Newton: Gravitating Towards the Physical Limits of Crossbar Acceleration
Anirban Nag, Ali Shafiee, Rajeev Balasubramonian, Vivek Srikumar and, Naveen Muralimanohar

TL;DR
Newton is a novel analog CNN accelerator that reduces power consumption and improves efficiency by employing heterogeneity, adaptive precision, and optimized workload mapping, approaching physical limits of crossbar acceleration.
Contribution
The paper introduces multiple innovative techniques for analog crossbar accelerators, including adaptive ADC precision and tile customization, to significantly enhance energy efficiency and throughput.
Findings
Achieves 77% power reduction over state-of-the-art
Improves energy efficiency by 51%
Provides 2.2x higher throughput/area
Abstract
Many recent works have designed accelerators for Convolutional Neural Networks (CNNs). While digital accelerators have relied on near data processing, analog accelerators have further reduced data movement by performing in-situ computation.
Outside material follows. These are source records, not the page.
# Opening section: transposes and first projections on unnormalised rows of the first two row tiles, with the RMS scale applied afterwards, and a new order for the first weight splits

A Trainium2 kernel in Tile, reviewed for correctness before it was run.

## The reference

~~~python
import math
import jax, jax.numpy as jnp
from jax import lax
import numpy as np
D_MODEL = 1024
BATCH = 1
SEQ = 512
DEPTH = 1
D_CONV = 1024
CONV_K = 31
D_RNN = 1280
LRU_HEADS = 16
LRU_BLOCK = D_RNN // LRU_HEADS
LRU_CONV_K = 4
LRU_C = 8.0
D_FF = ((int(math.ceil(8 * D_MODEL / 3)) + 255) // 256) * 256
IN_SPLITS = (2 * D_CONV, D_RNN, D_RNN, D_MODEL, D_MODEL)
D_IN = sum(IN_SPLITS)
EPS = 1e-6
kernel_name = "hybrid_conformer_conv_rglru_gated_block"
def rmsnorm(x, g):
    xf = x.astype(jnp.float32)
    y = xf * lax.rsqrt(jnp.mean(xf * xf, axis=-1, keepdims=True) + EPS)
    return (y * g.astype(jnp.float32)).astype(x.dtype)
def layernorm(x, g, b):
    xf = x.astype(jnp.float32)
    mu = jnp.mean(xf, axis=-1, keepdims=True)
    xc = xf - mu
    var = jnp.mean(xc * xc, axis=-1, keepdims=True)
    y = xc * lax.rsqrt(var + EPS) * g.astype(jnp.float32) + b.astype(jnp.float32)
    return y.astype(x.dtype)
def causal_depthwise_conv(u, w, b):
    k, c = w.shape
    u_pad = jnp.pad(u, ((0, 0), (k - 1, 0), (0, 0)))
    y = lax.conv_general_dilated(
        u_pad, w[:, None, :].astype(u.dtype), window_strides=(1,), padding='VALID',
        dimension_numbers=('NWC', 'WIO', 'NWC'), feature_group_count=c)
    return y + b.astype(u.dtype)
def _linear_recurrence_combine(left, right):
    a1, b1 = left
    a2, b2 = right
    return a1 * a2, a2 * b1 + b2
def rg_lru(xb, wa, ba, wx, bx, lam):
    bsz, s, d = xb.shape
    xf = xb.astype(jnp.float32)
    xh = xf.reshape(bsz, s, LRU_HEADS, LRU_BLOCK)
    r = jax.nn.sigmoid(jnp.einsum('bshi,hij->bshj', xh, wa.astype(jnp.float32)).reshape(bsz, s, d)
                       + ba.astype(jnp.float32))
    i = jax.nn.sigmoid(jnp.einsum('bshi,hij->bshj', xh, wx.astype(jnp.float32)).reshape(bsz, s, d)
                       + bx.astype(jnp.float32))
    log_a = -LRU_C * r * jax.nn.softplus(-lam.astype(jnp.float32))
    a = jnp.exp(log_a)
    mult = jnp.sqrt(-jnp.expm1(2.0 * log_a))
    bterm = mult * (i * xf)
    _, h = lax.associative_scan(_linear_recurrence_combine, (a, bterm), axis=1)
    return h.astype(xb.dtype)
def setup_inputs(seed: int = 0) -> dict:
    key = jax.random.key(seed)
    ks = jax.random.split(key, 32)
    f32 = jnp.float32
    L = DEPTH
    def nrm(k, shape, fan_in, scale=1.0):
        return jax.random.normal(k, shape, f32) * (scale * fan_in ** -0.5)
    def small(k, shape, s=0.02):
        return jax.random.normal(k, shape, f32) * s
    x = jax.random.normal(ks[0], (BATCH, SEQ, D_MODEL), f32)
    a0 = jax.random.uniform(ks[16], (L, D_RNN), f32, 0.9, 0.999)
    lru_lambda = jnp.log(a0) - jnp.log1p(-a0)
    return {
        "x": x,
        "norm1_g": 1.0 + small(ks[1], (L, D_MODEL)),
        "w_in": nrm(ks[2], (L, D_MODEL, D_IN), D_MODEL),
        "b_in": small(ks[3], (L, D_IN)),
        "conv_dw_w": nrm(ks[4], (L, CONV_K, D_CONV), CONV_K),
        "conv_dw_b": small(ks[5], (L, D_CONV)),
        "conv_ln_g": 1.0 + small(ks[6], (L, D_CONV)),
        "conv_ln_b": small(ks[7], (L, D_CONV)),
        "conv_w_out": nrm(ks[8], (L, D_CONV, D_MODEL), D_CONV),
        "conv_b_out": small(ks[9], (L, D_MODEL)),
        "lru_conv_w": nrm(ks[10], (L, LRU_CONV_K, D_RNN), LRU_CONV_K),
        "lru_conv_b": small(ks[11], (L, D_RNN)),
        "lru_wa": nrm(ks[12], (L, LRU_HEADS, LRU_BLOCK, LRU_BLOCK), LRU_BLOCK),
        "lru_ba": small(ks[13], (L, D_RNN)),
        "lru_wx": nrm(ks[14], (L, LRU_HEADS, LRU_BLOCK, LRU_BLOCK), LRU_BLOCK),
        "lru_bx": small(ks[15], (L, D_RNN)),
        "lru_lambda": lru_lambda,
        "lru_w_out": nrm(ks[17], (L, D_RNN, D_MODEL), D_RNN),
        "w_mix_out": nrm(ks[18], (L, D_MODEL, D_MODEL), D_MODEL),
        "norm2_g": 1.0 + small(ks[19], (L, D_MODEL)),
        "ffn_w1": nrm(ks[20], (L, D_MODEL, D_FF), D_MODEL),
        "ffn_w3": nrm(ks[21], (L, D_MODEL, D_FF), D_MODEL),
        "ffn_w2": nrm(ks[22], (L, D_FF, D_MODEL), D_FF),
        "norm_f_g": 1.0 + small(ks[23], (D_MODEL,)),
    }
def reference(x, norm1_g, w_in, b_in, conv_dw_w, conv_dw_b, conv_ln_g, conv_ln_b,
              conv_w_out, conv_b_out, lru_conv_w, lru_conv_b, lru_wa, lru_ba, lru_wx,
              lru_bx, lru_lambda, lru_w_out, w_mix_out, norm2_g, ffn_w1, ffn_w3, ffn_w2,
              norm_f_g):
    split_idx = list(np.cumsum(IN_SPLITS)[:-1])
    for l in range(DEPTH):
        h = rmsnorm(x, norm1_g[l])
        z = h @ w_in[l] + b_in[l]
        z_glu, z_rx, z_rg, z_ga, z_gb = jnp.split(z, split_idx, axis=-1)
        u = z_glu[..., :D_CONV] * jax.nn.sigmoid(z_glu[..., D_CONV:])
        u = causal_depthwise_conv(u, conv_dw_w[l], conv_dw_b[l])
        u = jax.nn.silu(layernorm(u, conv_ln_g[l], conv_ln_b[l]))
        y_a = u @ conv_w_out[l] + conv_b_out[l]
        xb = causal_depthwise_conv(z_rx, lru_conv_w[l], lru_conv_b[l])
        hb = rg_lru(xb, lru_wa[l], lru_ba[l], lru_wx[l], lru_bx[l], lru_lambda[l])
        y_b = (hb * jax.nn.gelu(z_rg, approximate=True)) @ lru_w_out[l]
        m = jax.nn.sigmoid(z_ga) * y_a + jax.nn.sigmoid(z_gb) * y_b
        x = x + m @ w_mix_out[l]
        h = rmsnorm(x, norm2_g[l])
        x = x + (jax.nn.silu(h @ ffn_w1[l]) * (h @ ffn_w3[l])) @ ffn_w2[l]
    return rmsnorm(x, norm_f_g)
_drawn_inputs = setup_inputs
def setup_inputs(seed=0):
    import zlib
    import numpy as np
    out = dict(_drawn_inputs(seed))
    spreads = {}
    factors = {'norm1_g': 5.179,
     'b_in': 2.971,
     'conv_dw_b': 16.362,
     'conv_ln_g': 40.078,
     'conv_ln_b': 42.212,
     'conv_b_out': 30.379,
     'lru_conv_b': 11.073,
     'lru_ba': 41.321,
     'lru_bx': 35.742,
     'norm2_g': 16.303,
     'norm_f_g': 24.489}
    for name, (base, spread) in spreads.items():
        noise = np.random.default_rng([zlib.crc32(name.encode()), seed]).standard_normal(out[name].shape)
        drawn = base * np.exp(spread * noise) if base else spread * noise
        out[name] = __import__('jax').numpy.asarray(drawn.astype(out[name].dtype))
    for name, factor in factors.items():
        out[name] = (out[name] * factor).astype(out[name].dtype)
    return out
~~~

Recent works take advantage of highly parallel analog in-situ computation in memristor crossbars to accelerate the many vector-matrix multiplication operations in CNNs. However, these in-situ accelerators have two significant short-comings that we address in this work. First, the ADCs account for a large fraction of chip power and area. Second, these accelerators adopt a homogeneous design where every resource is provisioned for the worst case. By addressing both problems, the new architecture, Newton, moves closer to achieving optimal energy-per-neuron for crossbar accelerators. We introduce multiple new techniques that apply at different levels…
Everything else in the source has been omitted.